School of Public Health and Community Medicine, the University of New South Wales, Sydney, Australia.
Crit Care Med. 2012 Feb;40(2):388-93. doi: 10.1097/CCM.0b013e318232e4f3.
Identify the longest period a central line remains free from central line-associated bloodstream infection during an 18-month insertion-bundle project.
Prospective cohort.
New South Wales adult intensive care units at university teaching hospitals between July 2007 and December 2008.
Intensive care unit adult patients whose central line was inserted in the intensive care unit.
Compliance with the insertion bundle for central lines during the first 12-month roll-out period and the last 6 months.
The cumulative line days that remained close to infection-free before the lowest probability of central line-associated bloodstream infection, 1 in 100 chances, was identified using conditional probability modeling. An adjusted central line-associated bloodstream infection rate was calculated for these cumulated line days and thereafter where the probability for infection increased with additional dwell time.
The lowest probability identified for central line-associated bloodstream infection was 1 in 100 chances regardless of the phase of the project or central line type. During the first 12 months of the project, the close to infection-free period finished by the end of day 7 giving an adjusted central line-associated bloodstream infection rate of 1.8 (95% confidence interval 0.9-3.3)/1000 line days. By the last 6 months of the project the close to infection-free period was extended by 2 additional line days to the end of day 9, giving an adjusted central line-associated bloodstream infection rate of 0.9 (95% confidence interval 0.5-1.5)/1,000 line days. For dialysis and unspecified central line types, the close to infection-free period was extended by 5 additional line days, from day 2 with a rate of 4.3 (95% confidence interval 0.9-12.5)/1,000 line days to day 7, giving a rate of 0.6 (95% confidence interval 0.2-2.4)/1,000 line days.

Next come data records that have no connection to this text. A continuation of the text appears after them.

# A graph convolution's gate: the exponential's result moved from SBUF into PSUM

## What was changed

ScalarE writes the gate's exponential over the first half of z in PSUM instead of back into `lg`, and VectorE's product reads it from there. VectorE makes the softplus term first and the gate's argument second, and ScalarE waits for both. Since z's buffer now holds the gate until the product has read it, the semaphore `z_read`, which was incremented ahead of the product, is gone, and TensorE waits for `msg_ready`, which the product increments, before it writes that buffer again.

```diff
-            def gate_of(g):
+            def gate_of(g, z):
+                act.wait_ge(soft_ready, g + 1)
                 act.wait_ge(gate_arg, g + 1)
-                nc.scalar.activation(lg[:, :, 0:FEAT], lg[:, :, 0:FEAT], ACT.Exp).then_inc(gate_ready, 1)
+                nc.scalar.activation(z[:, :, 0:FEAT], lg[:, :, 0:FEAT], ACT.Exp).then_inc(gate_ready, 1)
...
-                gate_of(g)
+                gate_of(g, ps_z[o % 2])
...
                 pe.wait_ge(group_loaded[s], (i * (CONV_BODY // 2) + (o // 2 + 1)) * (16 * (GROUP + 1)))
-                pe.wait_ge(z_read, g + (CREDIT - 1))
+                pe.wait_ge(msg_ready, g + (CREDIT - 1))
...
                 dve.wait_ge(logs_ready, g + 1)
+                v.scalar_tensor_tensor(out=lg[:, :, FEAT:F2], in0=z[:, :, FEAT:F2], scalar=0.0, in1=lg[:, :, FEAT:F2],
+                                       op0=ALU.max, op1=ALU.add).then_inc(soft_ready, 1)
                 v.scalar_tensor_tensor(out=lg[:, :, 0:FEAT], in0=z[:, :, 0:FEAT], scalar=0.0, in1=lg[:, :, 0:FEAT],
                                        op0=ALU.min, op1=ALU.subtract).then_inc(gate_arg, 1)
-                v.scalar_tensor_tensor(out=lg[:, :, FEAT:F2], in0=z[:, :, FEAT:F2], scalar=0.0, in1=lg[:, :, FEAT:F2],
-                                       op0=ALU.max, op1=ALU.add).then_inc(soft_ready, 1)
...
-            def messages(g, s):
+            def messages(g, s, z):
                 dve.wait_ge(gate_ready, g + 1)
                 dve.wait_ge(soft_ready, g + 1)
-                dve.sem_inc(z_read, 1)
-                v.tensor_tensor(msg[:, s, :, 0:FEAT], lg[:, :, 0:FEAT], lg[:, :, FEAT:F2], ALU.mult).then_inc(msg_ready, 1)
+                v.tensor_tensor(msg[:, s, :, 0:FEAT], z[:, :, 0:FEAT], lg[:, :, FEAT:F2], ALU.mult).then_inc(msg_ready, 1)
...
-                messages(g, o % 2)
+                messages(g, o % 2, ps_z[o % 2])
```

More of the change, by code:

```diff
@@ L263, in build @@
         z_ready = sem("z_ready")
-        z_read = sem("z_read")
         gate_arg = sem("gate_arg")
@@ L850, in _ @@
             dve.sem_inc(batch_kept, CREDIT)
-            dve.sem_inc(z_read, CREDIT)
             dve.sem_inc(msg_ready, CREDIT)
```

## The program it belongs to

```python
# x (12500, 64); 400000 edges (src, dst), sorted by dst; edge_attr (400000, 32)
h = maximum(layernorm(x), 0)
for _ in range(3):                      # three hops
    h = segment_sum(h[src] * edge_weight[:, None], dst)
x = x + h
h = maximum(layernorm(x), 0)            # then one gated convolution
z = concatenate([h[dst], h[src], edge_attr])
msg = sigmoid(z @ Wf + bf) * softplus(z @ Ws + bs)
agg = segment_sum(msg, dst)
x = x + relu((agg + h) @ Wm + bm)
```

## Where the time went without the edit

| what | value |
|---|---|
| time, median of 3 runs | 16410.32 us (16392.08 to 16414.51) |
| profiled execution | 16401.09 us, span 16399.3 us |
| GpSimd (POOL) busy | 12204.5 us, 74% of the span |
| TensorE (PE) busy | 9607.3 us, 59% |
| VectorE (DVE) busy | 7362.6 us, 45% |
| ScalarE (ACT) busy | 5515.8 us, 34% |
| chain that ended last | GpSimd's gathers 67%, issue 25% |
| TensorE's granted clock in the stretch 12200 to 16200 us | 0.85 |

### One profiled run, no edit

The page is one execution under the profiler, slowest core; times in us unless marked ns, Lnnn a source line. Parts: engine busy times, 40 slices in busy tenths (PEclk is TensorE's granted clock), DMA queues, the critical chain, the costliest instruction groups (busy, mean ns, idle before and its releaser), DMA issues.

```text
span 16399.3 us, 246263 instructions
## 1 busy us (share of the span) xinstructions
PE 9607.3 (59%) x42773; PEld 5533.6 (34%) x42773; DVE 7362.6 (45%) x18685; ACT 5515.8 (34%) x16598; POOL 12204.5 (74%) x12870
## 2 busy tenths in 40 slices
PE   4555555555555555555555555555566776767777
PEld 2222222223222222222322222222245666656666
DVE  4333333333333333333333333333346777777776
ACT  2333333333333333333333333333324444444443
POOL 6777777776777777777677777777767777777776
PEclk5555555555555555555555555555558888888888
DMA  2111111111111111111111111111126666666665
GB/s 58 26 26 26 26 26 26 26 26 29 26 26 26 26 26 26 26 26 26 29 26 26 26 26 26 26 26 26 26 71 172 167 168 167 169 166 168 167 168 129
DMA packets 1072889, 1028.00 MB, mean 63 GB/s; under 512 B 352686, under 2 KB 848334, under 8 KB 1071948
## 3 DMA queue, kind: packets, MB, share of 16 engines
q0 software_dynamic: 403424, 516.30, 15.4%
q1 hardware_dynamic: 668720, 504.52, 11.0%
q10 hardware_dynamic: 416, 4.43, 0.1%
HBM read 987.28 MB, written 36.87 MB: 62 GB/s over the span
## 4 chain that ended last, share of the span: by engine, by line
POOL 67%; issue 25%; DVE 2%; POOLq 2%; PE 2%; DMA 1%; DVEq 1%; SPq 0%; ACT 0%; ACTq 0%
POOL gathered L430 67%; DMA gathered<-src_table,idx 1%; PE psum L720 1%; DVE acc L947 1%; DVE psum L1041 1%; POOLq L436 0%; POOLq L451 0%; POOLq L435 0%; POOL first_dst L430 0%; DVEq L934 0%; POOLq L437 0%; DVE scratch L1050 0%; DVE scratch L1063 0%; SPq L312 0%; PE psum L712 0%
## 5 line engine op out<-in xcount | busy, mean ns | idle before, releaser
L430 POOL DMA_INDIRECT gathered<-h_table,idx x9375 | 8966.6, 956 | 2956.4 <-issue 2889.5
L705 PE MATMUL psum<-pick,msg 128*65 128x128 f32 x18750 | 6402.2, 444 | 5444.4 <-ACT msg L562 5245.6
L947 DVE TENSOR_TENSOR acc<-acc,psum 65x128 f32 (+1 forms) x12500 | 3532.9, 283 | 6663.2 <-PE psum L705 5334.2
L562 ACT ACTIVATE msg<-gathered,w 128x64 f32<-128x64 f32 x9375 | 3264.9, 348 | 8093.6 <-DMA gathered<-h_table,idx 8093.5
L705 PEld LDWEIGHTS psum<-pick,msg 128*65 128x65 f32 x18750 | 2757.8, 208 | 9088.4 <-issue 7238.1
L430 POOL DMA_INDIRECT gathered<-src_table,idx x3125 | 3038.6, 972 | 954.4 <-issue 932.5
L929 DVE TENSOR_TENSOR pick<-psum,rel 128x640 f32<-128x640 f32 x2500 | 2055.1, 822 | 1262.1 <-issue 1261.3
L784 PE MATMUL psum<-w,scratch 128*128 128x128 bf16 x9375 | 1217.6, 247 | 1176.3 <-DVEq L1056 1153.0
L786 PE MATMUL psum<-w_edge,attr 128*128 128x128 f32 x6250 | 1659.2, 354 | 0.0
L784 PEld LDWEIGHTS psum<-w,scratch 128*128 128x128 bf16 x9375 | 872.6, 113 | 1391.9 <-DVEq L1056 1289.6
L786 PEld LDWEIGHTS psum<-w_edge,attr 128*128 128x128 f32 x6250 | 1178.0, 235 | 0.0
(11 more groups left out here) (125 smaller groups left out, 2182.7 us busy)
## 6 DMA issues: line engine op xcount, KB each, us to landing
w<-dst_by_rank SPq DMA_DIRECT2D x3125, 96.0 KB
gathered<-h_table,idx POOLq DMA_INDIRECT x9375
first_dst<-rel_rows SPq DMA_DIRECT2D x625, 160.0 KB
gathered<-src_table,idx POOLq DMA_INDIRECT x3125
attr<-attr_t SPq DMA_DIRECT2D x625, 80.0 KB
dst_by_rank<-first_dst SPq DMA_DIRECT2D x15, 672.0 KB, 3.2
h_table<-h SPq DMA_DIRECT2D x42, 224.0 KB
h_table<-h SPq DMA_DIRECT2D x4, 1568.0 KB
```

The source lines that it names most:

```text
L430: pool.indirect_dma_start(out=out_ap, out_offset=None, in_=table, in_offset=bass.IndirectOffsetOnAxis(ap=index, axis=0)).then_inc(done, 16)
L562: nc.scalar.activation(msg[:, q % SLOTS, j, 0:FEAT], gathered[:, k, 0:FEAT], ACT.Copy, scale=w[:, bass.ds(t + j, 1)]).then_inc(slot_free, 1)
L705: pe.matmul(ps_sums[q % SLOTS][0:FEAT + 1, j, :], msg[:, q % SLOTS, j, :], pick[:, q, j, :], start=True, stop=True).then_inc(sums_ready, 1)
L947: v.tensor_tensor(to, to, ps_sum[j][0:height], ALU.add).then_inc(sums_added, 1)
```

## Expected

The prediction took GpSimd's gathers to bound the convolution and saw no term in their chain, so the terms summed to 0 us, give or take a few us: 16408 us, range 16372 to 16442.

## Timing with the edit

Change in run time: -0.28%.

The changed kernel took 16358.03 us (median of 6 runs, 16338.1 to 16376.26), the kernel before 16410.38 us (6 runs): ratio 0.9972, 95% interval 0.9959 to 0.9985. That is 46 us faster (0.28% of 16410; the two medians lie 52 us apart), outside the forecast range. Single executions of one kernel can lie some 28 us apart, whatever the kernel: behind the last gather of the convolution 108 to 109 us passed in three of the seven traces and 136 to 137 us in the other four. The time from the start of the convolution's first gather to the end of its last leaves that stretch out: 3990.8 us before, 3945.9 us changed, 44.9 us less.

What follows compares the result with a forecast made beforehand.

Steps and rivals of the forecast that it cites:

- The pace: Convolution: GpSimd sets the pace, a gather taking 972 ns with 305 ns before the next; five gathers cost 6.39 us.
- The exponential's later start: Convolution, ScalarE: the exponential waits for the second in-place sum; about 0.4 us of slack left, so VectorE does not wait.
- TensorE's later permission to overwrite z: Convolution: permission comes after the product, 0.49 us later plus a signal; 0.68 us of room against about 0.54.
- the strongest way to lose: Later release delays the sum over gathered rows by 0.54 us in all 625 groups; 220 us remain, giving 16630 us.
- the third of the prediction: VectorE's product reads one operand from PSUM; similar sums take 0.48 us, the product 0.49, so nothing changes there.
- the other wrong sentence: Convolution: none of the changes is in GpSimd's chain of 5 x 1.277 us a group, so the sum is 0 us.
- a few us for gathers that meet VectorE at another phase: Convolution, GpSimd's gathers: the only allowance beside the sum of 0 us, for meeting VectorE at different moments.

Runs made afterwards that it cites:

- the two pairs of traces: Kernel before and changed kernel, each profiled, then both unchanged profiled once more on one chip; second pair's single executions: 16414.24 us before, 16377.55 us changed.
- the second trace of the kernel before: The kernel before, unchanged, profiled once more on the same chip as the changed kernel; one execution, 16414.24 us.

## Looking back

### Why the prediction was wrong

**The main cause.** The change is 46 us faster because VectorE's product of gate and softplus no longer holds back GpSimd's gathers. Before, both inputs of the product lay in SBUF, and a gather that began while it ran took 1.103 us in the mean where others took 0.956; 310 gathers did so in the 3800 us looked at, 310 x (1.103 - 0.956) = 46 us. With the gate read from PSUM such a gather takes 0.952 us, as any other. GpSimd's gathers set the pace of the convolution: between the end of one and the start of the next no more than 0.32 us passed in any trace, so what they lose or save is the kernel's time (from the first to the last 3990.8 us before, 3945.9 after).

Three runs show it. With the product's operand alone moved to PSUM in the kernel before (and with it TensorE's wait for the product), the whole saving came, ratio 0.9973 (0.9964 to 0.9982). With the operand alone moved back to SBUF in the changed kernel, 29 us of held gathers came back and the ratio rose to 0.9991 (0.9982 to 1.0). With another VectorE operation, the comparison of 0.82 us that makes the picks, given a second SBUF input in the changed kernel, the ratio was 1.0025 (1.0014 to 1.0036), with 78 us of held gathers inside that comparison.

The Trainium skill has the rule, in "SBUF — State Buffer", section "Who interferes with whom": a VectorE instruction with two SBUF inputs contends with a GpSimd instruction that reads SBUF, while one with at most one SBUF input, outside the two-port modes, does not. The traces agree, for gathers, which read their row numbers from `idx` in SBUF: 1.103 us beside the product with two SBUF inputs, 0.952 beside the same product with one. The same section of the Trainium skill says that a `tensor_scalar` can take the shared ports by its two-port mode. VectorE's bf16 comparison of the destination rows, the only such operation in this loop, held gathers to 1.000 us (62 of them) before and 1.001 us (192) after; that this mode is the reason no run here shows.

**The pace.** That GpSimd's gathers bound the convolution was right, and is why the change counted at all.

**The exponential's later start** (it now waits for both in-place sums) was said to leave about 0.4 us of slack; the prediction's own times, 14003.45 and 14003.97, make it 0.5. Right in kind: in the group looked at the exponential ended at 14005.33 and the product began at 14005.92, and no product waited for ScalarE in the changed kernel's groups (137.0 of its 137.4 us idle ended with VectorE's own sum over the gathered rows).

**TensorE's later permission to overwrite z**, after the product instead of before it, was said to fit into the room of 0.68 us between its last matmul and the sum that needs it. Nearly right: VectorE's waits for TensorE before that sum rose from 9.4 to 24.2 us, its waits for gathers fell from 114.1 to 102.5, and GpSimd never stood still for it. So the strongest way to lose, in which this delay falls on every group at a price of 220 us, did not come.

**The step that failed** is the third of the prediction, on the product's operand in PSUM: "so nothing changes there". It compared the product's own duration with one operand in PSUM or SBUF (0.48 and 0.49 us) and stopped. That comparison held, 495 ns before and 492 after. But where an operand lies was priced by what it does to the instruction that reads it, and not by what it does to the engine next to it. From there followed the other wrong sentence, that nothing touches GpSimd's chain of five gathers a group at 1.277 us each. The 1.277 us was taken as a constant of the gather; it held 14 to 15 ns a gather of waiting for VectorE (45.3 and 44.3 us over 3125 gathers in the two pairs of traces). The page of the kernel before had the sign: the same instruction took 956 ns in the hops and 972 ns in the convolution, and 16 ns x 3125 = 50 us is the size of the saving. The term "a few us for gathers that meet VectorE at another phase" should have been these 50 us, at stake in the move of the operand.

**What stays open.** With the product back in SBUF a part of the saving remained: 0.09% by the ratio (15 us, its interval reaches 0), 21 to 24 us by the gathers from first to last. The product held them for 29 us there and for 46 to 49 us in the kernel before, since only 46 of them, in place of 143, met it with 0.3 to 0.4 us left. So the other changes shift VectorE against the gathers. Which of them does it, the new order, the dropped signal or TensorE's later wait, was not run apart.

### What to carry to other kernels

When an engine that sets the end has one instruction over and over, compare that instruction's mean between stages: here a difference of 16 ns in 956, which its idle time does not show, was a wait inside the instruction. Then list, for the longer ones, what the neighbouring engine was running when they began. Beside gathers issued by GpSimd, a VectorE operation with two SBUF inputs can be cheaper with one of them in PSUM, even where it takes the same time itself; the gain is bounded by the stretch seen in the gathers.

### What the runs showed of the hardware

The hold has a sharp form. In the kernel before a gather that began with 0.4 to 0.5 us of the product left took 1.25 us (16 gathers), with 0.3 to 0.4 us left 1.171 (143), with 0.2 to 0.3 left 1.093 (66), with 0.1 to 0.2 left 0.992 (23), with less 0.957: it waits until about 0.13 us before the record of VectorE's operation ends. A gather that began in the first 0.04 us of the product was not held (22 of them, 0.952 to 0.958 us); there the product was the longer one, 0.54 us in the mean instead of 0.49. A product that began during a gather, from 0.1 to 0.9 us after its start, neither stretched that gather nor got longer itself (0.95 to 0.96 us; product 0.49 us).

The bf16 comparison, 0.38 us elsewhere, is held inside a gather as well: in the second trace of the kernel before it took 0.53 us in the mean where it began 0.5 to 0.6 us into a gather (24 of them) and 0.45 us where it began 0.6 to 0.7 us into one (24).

The success of the insertion bundle was identified by improved analysis that identified that the safest dwell time was extended to the first 9 days for centrally inserted lines and up to day 7 for dialysis, peripherally inserted central catheters, and unspecified central line types. Given that three quarters of intensive care unit patients have their central line removed by day 7, zero risk for central line-associated bloodstream infection should be achievable in the majority of patients where clinicians comply with the clinician and patient insertion bundles.
确定在 18 个月的中央导管插入套件项目中,中央导管最长的无导管相关血流感染时间。
前瞻性队列研究。
2007 年 7 月至 2008 年 12 月期间,新南威尔士州大学教学医院的成人重症监护病房。
重症监护病房成人患者,其中央导管在重症监护病房中插入。
在最初 12 个月的推出阶段和最后 6 个月内遵守中央导管插入套件。
使用条件概率建模确定,在感染概率最低的情况下(1/100 机会),累积的接近无感染的导管天数。在这些累积的导管天数之后,以及随着留置时间的增加感染概率增加的情况下,计算了调整后的导管相关血流感染率。
无论项目阶段或中央导管类型如何,确定的导管相关血流感染的最低概率为 1/100 机会。在项目的前 12 个月中,接近无感染期在第 7 天结束时结束,调整后的导管相关血流感染率为 1.8(95%置信区间 0.9-3.3)/1000 导管天。在项目的最后 6 个月中,接近无感染期通过在第 9 天结束时增加 2 个额外的导管天而延长,调整后的导管相关血流感染率为 0.9(95%置信区间 0.5-1.5)/1000 导管天。对于透析和未指定的中央导管类型,无感染期通过在第 2 天增加 5 个额外的导管天延长至第 7 天,感染率为 4.3(95%置信区间 0.9-12.5)/1000 导管天,调整后的感染率为 0.6(95%置信区间 0.2-2.4)/1000 导管天。
通过改进的分析,识别出中央插入导管的最安全留置时间延长至第 9 天,而透析、外周插入中心导管和未指定的中央导管类型的最安全留置时间延长至第 7 天,从而确定插入套件的成功。鉴于四分之三的重症监护病房患者在第 7 天前拔除中央导管,只要临床医生遵守临床医生和患者插入套件,大多数患者都可以实现中央导管相关血流感染的零风险。